Looking out through 2022, which currencies will be most negatively impacted by rising interest rates, and which currencies do we favour in this environment? I think the best place to focus is in the developed markets. And the currency that we think will likely be most negatively impacted by rising rates is the Euro. It’s really straightforward why we think that if you compare what the Federal Reserve in the U.S. or the Bank of Canada is trying to do with what the European Central Bank is expected to do.
For the Fed and the Bank of Canada, they’re clearly laying out a path to higher interest rates. And so they’re withdrawing a lot of the policy stimulus that they introduced into economies in the immediate aftermath of the March 2020 Covid shock. In Europe, the situation is very different. The European Central Bank, we think, will not be raising interest rates certainly through the whole of 2022, and probably through much of 2023 as well.
That really reflects differences in economic conditions. The underlying growth of the European economy in particular remains a lot weaker. The risk of inflation pressures becoming entrenched in the European economy are relatively low. Whereas in the U.S. and Canada, central banks are proactively raising interest rates, or have indicated that they will be raising interest rates, to ensure that that inflation pressure does not get embedded into the broader economy. That difference in interest rates is really important. And with the European Central Bank very unlikely to raise rates for a long time, it suggests that the Euro is vulnerable. That’s our main pick for currencies to be most negatively impacted through 2022 by the outlook for interest rates across a wide set of countries.
In terms of the currencies we like, we try to focus on long-term fundamentals. Which currencies have got the most attractive long-term fundamentals by this I mean, productivity growth, strong balance of payments, low debt rates, and fundamentals very similar to that? If you do that analysis, you tend to find that most of the attractive currencies remain in the emerging markets. Names such as the Indian rupee or the Indonesian rupiah. Those would be the currencies from a long-term perspective that we like.

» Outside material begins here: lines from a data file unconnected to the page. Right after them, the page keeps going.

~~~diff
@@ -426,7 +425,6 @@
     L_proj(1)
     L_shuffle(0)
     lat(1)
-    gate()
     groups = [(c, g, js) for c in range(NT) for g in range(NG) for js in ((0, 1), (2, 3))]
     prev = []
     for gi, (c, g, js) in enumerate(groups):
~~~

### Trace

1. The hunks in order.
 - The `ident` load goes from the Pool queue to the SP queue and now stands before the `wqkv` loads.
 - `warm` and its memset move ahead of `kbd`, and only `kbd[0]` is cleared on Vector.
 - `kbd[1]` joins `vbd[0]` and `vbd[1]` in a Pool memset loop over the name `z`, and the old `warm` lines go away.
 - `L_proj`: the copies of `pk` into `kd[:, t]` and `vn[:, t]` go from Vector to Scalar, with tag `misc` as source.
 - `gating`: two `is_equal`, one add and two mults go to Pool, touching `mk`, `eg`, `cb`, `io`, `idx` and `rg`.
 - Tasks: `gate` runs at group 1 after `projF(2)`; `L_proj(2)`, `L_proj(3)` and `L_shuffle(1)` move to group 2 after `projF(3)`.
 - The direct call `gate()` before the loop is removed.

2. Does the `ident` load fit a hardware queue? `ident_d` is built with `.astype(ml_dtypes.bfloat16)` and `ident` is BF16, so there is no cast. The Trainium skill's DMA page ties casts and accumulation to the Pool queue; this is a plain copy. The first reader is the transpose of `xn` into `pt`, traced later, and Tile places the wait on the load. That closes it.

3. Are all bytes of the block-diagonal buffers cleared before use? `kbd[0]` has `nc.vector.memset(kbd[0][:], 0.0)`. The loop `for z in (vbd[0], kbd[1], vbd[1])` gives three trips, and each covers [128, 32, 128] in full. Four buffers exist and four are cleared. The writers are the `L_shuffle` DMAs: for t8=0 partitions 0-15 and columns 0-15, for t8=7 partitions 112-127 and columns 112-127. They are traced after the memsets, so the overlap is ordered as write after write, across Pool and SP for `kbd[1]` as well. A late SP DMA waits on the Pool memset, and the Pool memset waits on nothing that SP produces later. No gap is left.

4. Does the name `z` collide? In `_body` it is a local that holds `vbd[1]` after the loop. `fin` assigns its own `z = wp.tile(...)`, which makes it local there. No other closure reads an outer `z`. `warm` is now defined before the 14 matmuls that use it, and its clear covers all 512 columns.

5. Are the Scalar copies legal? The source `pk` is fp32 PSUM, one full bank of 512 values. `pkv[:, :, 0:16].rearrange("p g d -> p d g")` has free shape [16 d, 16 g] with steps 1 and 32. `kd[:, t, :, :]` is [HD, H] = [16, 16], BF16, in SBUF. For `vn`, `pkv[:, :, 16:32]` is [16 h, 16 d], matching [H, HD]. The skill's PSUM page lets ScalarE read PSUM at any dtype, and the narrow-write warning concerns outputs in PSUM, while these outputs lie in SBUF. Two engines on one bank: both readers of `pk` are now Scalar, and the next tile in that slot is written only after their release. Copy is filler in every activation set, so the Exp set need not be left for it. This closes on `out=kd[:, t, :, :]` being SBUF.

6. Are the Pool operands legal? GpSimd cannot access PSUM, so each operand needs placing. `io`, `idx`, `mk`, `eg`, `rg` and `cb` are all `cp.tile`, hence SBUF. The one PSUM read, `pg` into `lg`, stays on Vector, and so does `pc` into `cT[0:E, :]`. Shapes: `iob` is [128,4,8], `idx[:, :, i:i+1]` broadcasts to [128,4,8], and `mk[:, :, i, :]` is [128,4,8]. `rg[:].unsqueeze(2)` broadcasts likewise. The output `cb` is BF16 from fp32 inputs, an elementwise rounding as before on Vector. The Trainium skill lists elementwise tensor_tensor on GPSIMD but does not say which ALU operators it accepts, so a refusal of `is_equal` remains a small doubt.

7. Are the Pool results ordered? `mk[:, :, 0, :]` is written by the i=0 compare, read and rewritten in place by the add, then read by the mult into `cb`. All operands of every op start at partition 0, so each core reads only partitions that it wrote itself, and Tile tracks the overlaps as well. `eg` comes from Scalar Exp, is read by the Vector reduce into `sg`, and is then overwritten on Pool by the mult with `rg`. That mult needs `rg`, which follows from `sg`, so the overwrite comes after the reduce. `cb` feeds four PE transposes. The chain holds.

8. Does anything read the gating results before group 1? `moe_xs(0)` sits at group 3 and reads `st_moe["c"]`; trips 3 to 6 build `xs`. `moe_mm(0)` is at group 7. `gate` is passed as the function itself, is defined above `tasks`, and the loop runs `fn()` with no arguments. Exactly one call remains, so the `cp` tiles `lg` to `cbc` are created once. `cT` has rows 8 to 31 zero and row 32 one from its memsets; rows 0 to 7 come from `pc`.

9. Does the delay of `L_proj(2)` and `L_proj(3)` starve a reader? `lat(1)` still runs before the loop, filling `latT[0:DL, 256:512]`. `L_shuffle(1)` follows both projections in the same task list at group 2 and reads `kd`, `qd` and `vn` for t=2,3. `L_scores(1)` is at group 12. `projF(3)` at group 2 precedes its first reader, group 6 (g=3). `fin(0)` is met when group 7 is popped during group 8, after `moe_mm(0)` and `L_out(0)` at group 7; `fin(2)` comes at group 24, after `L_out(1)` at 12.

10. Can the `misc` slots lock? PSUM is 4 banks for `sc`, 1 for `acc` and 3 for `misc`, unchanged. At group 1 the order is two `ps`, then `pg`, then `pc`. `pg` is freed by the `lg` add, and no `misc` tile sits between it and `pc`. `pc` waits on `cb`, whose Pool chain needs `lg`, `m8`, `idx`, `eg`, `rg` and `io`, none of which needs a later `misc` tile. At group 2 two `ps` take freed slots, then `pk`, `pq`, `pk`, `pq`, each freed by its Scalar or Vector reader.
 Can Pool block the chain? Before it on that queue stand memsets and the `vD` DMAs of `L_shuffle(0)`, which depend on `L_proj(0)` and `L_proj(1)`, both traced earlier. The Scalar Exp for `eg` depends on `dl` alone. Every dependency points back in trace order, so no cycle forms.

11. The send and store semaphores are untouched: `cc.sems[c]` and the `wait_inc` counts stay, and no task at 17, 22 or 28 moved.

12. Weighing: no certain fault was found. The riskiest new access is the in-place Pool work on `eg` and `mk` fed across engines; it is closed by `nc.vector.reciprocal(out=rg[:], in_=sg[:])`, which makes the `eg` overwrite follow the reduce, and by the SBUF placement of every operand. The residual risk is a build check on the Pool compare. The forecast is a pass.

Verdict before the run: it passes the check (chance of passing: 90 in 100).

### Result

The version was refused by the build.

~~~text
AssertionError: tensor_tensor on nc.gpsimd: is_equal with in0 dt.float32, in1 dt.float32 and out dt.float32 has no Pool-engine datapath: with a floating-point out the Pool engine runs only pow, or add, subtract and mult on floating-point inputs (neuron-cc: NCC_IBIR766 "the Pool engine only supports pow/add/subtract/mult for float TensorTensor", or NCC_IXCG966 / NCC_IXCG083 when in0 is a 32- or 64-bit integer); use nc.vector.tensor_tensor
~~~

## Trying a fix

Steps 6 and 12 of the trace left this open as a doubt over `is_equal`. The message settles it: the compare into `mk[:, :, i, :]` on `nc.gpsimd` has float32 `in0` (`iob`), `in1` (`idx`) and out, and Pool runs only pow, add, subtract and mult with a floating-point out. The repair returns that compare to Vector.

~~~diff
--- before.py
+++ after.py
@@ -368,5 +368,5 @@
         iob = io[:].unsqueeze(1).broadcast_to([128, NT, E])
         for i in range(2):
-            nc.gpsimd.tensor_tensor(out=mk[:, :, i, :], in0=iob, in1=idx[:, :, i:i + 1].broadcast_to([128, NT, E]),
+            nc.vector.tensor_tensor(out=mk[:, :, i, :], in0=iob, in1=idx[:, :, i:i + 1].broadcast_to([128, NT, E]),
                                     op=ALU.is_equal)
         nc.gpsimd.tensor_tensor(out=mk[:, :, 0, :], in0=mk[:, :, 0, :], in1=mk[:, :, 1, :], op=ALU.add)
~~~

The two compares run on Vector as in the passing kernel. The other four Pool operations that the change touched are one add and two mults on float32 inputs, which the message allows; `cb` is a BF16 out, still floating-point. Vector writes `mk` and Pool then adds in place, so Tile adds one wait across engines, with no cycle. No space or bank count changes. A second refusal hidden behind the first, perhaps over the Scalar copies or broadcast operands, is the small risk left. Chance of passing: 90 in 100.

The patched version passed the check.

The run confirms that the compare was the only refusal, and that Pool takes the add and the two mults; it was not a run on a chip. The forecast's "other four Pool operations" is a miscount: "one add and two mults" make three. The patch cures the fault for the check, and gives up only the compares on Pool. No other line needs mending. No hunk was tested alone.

In the very short-term, the next few months with the Fed raising rate and the markets trying to digest how much rates will go up in the U.S., there’s quite a good possibility that the U.S. dollar will find some support in the early months of 2022. But once that digestion of information is complete, you’ll be left with a U.S. dollar that looks expensive and does not have attractive fundamentals. Early in 2022, the dollar might find a bid particularly again against the Euro. The Yen, for instance. But as we get into the second half of 2022, the U.S. dollar looks much less attractive. And again, we concentrate on long-term, fundamentally attractive currencies, and many of those are in the emerging markets.